═════ Available data ═════

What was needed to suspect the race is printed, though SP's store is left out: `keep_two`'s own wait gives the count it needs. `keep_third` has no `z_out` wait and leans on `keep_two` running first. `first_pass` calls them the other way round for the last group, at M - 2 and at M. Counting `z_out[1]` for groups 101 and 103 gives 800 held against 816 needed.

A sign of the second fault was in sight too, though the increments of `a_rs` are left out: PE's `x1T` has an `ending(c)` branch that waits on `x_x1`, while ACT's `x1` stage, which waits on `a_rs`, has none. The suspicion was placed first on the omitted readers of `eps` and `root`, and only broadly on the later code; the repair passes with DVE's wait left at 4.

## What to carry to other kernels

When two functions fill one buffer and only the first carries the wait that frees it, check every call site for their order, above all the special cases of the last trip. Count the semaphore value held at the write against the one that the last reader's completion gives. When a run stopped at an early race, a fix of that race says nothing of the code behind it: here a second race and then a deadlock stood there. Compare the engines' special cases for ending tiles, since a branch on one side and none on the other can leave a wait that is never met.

═════

**Brief:** Retype the material above in full, with nothing altered.

**Completed task:**
What was needed to suspect the race is printed, though SP's store is left out: `keep_two`'s own wait gives the count it needs. `keep_third` has no `z_out` wait and leans on `keep_two` running first. `first_pass` calls them the other way round for the last group, at M - 2 and at M. Counting `z_out[1]` for groups 101 and 103 gives 800 held against 816 needed.

A sign of the second fault was in sight too, though the increments of `a_rs` are left out: PE's `x1T` has an `ending(c)` branch that waits on `x_x1`, while ACT's `x1` stage, which waits on `a_rs`, has none. The suspicion was placed first on the omitted readers of `eps` and `root`, and only broadly on the later code; the repair passes with DVE's wait left at 4.

## What to carry to other kernels

When two functions fill one buffer and only the first carries the wait that frees it, check every call site for their order, above all the special cases of the last trip. Count the semaphore value held at the write against the one that the last reader's completion gives. When a run stopped at an early race, a fix of that race says nothing of the code behind it: here a second race and then a deadlock stood there. Compare the engines' special cases for ending tiles, since a branch on one side and none on the other can leave a wait that is never met.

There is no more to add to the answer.